● **Your goal**
Check every line of the following material for the word "data", then say how many have it, with no other words.

= Beginning of Section =

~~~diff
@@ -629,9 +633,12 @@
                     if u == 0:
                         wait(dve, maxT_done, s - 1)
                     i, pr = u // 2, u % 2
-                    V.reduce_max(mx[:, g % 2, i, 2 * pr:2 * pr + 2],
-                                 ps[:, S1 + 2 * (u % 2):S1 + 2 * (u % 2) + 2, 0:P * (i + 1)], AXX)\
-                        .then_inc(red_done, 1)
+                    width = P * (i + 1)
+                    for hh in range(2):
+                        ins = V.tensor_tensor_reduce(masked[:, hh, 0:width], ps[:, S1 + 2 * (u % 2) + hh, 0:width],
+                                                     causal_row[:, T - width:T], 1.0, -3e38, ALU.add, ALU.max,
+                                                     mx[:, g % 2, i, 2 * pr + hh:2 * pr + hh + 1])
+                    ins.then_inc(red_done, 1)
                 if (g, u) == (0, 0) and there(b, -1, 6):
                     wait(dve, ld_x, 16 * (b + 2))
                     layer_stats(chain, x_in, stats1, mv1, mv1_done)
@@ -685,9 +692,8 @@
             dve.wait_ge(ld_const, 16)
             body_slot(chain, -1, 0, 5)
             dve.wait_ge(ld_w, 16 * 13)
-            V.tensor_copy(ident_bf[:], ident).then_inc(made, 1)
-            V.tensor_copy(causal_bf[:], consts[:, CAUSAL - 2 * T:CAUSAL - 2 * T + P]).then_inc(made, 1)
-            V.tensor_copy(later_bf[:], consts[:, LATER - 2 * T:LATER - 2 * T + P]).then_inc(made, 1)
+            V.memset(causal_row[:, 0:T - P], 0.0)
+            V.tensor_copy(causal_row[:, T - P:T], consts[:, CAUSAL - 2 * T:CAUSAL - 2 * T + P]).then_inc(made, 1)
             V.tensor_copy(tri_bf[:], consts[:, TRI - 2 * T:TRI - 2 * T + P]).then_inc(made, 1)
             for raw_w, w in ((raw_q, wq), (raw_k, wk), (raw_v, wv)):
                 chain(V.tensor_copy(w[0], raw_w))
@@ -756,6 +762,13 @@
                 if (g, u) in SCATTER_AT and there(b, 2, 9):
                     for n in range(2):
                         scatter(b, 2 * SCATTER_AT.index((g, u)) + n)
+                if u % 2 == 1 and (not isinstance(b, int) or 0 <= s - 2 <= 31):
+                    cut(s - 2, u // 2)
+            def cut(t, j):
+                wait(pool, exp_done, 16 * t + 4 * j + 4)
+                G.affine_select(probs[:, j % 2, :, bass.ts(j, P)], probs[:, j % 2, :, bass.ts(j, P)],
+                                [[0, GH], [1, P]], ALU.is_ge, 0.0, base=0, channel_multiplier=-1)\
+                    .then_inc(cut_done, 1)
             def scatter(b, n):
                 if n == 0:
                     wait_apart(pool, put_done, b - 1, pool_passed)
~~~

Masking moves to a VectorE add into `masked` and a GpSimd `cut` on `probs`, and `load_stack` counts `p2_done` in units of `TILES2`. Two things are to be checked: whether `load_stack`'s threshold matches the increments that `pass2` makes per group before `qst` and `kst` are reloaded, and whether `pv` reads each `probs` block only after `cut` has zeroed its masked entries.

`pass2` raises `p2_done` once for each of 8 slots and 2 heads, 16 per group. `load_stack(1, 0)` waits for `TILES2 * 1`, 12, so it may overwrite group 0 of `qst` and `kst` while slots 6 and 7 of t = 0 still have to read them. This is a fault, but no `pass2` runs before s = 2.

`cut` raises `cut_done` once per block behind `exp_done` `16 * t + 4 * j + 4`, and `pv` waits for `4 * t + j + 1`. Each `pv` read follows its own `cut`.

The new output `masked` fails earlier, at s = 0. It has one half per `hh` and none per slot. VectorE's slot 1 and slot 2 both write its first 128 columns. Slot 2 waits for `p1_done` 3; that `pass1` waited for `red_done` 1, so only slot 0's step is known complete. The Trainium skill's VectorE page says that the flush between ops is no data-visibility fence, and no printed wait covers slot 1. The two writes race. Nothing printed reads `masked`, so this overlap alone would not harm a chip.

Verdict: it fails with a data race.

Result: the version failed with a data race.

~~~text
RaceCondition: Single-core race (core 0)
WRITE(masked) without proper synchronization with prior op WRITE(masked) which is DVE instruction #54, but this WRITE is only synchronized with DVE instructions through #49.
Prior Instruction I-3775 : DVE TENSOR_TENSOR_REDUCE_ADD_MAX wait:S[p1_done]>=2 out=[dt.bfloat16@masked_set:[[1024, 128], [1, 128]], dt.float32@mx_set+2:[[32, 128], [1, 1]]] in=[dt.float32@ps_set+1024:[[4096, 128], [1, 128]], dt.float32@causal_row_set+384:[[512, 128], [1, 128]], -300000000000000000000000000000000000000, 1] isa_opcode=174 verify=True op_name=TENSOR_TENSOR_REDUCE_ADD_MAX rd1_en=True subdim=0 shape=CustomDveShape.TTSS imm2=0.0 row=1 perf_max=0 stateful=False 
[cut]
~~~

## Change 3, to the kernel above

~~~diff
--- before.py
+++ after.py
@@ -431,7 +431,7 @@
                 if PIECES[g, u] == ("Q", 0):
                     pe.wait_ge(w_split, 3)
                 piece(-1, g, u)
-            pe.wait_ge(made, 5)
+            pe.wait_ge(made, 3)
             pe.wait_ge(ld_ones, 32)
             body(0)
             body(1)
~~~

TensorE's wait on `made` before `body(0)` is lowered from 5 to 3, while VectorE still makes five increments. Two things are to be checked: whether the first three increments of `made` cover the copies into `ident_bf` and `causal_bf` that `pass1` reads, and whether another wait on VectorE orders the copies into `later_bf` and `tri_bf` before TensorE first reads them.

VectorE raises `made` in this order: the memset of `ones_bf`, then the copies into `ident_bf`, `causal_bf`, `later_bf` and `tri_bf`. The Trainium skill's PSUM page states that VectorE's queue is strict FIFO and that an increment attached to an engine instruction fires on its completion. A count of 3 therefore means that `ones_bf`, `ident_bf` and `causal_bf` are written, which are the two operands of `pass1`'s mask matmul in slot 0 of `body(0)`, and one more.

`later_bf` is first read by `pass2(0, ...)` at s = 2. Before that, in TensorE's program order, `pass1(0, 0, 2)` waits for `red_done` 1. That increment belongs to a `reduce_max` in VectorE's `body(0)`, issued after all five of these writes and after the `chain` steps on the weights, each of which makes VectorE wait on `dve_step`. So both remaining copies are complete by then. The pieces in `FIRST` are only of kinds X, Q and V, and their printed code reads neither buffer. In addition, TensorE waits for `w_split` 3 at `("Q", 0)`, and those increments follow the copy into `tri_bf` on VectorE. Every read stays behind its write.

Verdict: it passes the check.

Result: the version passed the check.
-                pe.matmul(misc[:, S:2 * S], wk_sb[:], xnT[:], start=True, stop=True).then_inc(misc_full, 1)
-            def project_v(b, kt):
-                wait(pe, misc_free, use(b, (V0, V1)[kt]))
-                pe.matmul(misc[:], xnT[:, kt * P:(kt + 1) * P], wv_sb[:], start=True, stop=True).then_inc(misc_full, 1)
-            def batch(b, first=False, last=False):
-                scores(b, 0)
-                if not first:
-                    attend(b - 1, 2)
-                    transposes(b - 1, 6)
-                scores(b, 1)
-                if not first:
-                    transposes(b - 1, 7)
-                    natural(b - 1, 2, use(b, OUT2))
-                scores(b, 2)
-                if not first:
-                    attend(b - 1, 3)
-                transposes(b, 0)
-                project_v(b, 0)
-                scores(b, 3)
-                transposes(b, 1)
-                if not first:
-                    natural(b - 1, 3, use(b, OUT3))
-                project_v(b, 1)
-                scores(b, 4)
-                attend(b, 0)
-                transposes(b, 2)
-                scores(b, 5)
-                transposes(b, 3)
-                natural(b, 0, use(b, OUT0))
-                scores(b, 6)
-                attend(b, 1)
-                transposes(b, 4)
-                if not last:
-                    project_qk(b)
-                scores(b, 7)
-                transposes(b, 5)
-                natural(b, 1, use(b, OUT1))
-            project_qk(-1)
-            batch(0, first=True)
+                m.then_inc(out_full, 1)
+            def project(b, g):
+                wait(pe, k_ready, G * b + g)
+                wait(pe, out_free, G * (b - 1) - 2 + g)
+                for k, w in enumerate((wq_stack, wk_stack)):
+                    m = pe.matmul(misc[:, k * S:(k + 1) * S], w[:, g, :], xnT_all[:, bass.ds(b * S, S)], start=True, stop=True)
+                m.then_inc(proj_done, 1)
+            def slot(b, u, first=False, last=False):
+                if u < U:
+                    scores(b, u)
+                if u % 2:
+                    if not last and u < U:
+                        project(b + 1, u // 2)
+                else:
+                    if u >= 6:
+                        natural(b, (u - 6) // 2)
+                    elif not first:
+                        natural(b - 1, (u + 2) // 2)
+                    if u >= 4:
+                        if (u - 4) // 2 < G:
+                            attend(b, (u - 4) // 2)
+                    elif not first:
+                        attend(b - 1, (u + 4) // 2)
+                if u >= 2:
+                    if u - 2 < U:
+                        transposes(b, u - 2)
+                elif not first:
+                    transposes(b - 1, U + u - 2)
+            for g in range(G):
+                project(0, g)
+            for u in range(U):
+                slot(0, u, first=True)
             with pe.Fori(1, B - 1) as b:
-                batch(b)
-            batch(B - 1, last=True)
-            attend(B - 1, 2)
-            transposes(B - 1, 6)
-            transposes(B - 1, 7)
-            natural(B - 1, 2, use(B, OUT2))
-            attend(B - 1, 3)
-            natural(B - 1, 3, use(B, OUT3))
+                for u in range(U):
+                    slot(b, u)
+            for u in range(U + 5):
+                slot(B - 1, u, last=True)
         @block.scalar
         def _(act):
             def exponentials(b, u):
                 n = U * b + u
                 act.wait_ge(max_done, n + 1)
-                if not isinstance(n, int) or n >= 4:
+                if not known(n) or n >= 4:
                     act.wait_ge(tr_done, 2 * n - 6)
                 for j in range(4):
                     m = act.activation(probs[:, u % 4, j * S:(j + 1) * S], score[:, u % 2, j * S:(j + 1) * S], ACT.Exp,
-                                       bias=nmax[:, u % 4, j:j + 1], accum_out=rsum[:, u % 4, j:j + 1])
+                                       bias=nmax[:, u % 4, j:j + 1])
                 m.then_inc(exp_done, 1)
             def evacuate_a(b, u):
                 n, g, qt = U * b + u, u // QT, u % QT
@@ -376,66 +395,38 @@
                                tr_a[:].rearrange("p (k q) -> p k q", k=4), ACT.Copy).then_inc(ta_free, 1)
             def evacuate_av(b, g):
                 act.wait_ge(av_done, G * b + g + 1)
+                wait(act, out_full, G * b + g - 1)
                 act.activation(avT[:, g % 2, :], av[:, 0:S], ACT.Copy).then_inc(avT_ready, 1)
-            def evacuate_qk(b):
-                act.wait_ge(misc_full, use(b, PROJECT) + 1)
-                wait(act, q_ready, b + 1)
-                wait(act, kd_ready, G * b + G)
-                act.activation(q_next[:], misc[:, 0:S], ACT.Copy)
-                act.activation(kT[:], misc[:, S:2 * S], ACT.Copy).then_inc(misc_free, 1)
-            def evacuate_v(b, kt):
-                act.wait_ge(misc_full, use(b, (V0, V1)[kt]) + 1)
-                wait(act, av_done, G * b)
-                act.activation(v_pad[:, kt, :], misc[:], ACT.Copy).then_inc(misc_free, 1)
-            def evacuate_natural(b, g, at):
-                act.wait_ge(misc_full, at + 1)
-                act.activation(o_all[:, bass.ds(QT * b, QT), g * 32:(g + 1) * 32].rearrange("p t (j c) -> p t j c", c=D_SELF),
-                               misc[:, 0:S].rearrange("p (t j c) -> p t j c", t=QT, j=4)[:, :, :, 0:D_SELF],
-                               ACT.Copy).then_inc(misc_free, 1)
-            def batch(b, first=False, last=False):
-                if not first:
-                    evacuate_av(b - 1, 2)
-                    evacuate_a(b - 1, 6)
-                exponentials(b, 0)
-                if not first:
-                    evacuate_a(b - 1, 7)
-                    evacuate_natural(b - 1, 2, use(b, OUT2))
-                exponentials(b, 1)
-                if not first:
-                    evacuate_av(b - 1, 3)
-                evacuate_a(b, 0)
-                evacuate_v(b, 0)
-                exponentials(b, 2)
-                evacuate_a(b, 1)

= End of Section =

● **Task output**
3